[Data entries]
◆ ◆ ◆
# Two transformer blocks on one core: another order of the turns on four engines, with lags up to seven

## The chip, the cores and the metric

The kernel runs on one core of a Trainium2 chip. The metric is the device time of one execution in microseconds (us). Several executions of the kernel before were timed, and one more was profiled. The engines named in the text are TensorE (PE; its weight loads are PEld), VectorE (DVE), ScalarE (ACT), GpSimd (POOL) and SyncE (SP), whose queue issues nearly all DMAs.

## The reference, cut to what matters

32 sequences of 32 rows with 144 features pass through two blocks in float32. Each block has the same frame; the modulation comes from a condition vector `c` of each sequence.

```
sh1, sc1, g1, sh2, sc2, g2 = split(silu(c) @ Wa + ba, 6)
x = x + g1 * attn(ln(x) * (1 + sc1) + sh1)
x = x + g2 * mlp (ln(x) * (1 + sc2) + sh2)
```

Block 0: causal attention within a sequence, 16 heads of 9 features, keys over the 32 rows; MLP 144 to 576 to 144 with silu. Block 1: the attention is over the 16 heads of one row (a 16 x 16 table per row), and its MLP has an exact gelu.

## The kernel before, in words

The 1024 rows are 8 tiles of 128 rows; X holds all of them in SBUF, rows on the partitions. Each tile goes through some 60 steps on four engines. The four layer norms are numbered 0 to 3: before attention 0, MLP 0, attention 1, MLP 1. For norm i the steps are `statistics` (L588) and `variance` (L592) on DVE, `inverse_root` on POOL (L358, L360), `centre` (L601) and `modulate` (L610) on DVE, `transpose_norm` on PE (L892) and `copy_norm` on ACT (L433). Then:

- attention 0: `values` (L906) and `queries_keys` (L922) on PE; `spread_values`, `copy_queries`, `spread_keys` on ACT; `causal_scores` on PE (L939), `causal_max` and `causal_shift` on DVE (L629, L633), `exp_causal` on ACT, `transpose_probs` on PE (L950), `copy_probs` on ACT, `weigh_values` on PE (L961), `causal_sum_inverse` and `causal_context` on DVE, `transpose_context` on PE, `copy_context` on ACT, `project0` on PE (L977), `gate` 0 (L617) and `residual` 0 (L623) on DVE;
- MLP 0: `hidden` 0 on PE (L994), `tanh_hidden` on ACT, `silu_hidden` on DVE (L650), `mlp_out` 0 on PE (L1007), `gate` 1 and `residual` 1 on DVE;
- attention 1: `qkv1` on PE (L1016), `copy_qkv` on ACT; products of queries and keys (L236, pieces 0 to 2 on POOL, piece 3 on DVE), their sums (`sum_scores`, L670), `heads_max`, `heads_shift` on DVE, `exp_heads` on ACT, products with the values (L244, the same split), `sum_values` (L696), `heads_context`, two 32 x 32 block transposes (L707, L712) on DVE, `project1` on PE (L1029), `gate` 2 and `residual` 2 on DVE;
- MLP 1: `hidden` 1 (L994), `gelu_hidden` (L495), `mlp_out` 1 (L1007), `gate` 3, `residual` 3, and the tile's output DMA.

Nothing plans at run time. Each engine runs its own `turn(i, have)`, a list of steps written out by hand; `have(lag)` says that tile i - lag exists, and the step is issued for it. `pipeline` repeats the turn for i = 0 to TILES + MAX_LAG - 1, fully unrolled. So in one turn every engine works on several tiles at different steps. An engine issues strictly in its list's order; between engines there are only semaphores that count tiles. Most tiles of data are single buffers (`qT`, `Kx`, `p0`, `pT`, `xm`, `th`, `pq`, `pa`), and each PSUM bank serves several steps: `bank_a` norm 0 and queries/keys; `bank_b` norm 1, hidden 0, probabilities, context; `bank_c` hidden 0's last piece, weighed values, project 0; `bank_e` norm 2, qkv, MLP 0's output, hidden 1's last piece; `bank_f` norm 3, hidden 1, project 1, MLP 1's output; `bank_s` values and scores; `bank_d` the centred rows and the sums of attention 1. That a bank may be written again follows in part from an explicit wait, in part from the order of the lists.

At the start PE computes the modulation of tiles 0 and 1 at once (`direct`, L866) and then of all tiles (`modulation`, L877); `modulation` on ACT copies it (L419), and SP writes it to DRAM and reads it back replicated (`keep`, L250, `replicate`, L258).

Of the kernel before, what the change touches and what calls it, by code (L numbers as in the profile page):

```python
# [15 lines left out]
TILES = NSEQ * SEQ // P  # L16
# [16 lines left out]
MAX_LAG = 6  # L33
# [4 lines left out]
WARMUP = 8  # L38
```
◆ ◆ ◆
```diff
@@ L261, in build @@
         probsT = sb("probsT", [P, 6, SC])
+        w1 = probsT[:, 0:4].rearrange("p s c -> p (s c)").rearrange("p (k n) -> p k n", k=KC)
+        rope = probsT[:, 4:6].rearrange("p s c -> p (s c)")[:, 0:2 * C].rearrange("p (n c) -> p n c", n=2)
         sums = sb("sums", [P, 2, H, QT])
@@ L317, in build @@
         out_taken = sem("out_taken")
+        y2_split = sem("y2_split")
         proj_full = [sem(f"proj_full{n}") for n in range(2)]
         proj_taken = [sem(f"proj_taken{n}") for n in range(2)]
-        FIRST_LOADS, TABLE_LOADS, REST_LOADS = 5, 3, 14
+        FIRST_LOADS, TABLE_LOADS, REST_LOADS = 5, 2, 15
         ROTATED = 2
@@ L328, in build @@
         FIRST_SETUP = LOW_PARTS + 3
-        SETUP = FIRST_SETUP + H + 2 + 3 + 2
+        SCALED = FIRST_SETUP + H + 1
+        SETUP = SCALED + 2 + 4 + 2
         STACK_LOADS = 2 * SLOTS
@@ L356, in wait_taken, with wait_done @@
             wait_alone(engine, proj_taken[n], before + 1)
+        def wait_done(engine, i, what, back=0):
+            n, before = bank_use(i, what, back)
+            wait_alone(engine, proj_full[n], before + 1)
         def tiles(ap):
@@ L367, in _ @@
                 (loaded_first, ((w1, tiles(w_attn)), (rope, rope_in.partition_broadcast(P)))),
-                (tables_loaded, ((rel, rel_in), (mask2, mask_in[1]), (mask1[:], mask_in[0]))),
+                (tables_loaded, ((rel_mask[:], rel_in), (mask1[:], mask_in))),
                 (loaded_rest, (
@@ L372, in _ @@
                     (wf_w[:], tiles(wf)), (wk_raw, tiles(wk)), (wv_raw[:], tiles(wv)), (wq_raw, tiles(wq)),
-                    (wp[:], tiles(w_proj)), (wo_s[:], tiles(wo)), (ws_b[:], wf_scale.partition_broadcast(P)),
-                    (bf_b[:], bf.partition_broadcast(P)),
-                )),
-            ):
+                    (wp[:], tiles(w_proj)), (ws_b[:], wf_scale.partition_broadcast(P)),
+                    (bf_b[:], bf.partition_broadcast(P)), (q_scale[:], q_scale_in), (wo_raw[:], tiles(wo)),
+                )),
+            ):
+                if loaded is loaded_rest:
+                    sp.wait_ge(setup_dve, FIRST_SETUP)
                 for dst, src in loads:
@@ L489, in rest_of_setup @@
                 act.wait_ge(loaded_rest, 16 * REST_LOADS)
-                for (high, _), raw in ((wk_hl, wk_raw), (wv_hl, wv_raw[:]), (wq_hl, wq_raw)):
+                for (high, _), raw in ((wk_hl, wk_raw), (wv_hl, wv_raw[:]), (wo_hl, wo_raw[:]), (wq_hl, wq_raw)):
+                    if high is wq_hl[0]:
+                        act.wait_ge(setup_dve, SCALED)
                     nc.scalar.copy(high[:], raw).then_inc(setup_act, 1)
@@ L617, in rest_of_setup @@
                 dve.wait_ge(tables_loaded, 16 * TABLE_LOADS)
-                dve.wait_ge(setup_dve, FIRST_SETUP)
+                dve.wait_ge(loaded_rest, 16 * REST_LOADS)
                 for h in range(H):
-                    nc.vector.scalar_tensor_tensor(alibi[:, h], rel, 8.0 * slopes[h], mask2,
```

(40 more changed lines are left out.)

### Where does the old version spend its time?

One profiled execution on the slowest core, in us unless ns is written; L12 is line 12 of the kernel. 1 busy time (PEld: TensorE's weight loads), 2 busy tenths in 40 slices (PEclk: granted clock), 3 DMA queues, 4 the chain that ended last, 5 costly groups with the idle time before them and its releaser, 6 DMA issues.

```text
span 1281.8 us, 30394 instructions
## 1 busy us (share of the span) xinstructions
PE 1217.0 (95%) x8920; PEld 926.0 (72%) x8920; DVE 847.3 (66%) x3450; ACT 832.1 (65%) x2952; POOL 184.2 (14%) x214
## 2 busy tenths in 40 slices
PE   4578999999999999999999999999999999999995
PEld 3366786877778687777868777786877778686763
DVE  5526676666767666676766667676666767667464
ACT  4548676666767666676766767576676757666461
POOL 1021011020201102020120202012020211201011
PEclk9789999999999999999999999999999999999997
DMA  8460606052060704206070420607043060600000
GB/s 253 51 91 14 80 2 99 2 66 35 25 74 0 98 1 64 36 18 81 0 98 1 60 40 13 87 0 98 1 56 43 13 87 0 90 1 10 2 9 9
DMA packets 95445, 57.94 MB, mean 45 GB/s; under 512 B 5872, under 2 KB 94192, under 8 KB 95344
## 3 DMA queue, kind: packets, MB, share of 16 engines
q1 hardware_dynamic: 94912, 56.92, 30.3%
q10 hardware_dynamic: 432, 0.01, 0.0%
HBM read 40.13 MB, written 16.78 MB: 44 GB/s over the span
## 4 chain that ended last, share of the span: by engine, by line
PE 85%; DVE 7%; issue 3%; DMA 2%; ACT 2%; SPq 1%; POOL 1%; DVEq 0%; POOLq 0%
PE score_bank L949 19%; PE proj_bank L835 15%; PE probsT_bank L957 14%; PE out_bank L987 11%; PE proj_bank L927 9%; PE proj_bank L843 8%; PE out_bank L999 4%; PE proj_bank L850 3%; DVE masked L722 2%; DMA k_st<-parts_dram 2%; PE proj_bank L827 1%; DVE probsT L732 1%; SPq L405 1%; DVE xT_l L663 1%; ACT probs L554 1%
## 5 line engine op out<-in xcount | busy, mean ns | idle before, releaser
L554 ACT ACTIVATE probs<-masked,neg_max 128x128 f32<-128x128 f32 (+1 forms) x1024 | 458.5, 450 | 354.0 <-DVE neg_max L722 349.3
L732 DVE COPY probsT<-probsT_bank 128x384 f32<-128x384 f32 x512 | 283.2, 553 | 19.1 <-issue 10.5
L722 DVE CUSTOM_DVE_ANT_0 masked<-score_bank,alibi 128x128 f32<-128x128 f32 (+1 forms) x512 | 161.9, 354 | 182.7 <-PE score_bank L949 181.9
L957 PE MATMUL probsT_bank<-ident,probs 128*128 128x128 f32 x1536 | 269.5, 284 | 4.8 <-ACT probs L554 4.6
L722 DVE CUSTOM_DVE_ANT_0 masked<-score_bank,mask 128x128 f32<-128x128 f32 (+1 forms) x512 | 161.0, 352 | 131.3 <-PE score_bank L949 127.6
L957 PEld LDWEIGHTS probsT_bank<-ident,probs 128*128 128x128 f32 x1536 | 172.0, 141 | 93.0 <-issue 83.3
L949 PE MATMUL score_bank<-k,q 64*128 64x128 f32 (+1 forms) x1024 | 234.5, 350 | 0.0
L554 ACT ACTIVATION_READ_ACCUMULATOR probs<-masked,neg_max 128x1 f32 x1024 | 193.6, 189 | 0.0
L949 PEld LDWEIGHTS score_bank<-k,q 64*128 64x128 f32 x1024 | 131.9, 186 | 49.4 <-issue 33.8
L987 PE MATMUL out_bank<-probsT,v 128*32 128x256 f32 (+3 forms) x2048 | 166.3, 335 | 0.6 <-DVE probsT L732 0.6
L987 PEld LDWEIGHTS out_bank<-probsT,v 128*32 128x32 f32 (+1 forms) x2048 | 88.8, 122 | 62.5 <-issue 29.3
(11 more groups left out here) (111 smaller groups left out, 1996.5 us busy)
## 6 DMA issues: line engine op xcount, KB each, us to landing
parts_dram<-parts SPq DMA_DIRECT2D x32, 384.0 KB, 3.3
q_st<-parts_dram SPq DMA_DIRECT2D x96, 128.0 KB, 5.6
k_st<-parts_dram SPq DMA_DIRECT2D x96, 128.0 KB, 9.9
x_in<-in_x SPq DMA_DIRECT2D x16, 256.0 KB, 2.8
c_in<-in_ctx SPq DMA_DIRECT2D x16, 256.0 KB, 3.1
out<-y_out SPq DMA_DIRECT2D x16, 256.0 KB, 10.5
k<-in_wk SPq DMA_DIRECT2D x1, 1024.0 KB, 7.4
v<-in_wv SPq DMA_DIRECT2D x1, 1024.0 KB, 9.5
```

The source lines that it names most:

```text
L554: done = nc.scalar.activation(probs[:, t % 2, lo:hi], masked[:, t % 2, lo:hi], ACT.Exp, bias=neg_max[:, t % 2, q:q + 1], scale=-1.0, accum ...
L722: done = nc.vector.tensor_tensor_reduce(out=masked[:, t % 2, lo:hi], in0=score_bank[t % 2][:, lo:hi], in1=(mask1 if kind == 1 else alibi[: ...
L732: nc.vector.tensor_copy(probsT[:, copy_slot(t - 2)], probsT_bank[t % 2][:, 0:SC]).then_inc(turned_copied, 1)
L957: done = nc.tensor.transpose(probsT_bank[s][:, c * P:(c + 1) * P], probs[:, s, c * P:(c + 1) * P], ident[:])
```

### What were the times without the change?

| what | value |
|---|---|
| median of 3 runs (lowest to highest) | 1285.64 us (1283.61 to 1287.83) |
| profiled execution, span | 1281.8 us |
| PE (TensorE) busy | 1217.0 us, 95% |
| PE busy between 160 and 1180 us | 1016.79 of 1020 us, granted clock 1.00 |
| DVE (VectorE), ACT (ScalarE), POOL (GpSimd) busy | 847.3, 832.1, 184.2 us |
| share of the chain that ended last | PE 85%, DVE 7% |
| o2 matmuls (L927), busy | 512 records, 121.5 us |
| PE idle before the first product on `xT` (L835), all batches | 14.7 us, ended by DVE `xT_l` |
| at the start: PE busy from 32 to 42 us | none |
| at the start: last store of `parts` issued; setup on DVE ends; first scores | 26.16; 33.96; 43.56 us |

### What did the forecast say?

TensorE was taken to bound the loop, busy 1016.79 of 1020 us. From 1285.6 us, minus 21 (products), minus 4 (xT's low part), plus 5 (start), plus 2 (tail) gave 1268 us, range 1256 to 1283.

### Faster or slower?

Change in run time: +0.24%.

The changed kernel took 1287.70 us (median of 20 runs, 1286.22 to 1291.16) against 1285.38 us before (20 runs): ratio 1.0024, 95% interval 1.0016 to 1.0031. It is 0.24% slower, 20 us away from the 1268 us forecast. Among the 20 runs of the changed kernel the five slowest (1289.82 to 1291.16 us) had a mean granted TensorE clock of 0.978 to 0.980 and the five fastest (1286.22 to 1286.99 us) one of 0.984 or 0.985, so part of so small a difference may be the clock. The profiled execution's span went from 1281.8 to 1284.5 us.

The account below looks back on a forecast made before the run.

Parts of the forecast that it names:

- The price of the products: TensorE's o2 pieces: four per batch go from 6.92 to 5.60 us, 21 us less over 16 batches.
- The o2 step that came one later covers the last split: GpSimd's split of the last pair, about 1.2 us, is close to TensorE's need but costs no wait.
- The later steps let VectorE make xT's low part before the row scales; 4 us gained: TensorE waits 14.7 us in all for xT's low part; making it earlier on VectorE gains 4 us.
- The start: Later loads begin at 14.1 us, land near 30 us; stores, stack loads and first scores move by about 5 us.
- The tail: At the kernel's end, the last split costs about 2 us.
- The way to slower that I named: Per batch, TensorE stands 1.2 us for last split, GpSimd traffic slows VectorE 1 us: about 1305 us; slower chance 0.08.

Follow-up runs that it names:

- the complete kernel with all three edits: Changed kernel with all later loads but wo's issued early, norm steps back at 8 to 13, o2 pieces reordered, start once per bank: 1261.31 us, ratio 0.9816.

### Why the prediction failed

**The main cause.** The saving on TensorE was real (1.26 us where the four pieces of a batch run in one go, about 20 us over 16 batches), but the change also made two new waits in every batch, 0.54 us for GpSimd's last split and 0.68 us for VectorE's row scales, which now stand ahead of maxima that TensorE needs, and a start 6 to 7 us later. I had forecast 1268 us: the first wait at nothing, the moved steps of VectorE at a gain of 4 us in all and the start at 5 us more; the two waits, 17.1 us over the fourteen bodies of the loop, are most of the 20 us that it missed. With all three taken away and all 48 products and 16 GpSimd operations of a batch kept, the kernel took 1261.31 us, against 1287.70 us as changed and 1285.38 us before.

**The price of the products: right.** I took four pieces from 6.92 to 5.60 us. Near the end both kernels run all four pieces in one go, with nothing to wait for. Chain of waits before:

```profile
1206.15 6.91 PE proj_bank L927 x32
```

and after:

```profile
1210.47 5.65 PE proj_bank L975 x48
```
◆ ◆ ◆
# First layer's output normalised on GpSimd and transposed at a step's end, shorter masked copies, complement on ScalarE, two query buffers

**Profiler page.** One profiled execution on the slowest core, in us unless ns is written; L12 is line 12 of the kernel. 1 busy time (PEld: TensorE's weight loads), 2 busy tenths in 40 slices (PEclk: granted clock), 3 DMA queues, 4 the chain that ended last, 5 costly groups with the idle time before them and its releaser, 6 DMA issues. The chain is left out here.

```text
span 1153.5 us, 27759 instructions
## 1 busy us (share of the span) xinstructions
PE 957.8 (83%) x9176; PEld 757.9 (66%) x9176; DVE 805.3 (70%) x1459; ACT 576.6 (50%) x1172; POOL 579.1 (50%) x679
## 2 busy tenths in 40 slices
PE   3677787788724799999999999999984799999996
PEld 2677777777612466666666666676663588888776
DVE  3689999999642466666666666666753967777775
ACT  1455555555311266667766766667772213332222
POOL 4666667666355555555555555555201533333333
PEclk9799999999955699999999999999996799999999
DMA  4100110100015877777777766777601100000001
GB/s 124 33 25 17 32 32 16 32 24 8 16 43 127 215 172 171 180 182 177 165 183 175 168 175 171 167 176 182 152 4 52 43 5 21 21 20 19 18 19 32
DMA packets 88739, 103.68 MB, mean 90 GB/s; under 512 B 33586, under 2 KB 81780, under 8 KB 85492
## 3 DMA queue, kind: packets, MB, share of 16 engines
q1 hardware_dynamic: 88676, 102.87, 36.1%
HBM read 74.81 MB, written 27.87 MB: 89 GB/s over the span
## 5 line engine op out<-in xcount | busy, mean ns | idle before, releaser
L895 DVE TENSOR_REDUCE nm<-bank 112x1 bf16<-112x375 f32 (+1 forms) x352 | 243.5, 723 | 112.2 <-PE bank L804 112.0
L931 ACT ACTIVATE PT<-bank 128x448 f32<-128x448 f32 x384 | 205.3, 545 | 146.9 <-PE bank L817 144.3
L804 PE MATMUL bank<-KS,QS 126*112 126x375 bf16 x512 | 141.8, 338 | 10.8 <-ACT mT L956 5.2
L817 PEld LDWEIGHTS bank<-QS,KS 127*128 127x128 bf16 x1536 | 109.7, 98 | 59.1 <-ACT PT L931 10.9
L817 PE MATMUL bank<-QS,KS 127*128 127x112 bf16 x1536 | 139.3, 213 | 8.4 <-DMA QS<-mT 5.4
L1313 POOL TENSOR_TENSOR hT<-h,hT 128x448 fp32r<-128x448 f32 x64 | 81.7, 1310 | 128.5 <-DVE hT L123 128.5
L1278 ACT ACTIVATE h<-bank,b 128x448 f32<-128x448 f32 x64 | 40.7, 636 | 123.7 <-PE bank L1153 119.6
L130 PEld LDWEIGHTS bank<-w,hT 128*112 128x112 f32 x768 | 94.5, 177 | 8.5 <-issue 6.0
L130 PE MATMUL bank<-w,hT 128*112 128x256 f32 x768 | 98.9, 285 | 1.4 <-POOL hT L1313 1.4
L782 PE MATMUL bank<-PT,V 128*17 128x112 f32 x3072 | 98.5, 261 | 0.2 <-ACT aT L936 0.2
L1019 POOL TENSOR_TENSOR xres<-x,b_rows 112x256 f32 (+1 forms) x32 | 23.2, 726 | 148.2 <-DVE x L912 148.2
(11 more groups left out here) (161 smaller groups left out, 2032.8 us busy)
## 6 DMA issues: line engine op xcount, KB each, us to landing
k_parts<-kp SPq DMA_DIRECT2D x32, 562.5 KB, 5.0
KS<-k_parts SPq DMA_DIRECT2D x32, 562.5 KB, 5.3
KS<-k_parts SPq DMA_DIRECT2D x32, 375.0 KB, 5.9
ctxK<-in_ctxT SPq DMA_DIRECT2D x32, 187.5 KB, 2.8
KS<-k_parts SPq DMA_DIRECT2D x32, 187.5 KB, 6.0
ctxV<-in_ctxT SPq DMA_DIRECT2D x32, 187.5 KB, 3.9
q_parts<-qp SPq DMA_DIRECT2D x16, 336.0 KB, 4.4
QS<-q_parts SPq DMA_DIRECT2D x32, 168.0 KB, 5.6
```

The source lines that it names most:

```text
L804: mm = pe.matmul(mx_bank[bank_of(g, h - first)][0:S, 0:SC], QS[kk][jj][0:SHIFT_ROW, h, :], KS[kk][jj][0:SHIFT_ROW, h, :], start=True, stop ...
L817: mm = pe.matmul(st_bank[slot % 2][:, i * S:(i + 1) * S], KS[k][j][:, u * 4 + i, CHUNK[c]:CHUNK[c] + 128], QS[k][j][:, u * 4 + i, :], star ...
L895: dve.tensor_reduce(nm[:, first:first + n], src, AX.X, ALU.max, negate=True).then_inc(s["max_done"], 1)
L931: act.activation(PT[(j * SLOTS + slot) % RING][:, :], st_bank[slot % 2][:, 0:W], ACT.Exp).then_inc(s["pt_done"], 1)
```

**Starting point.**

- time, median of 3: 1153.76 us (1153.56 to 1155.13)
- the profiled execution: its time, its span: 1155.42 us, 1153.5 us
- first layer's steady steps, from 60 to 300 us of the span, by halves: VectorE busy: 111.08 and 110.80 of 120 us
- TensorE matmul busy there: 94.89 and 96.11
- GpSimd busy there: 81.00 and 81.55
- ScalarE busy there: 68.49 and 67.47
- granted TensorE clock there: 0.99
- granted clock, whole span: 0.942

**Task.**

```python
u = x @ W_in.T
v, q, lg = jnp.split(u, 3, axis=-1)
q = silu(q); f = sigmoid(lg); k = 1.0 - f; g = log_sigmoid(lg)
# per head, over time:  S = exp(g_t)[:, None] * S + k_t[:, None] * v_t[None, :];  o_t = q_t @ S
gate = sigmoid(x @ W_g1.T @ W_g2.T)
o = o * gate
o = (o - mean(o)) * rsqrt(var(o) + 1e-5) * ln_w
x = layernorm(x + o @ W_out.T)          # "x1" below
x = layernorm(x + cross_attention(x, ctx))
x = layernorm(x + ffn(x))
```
◆ ◆ ◆
Among the entries above, copy exactly only the lines starting with the one containing "# Two transformer" and going through the one containing "## The kernel before, in words", both ends included.

# Two transformer blocks on one core: another order of the turns on four engines, with lags up to seven

## The chip, the cores and the metric

The kernel runs on one core of a Trainium2 chip. The metric is the device time of one execution in microseconds (us). Several executions of the kernel before were timed, and one more was profiled. The engines named in the text are TensorE (PE; its weight loads are PEld), VectorE (DVE), ScalarE (ACT), GpSimd (POOL) and SyncE (SP), whose queue issues nearly all DMAs.

## The reference, cut to what matters

32 sequences of 32 rows with 144 features pass through two blocks in float32. Each block has the same frame; the modulation comes from a condition vector `c` of each sequence.

```
sh1, sc1, g1, sh2, sc2, g2 = split(silu(c) @ Wa + ba, 6)
x = x + g1 * attn(ln(x) * (1 + sc1) + sh1)
x = x + g2 * mlp (ln(x) * (1 + sc2) + sh2)
```

Block 0: causal attention within a sequence, 16 heads of 9 features, keys over the 32 rows; MLP 144 to 576 to 144 with silu. Block 1: the attention is over the 16 heads of one row (a 16 x 16 table per row), and its MLP has an exact gelu.

## The kernel before, in words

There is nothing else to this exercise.